▶ Data extract
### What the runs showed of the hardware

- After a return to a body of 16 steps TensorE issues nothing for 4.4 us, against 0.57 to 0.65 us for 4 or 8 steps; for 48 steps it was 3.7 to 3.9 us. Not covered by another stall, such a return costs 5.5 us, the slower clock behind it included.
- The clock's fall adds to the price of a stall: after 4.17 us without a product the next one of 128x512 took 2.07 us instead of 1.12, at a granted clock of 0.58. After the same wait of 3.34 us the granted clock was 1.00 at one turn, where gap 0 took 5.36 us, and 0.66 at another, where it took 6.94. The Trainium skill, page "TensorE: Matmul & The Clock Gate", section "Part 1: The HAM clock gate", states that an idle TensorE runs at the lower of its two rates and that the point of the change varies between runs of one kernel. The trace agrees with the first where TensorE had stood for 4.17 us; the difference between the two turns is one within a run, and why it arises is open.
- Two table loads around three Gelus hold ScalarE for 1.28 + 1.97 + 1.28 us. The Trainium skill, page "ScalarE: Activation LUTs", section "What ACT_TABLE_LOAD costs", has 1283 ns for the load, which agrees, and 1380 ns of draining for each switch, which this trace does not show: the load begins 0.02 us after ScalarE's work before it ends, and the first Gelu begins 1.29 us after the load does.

▶ Exercise instructions
What is needed is an exact copy of the lines from the start of the listing through the line where "- After a return" sits, please, both end lines included and nothing more.

▶ Task answer
### What the runs showed of the hardware

- After a return to a body of 16 steps TensorE issues nothing for 4.4 us, against 0.57 to 0.65 us for 4 or 8 steps; for 48 steps it was 3.7 to 3.9 us. Not covered by another stall, such a return costs 5.5 us, the slower clock behind it included.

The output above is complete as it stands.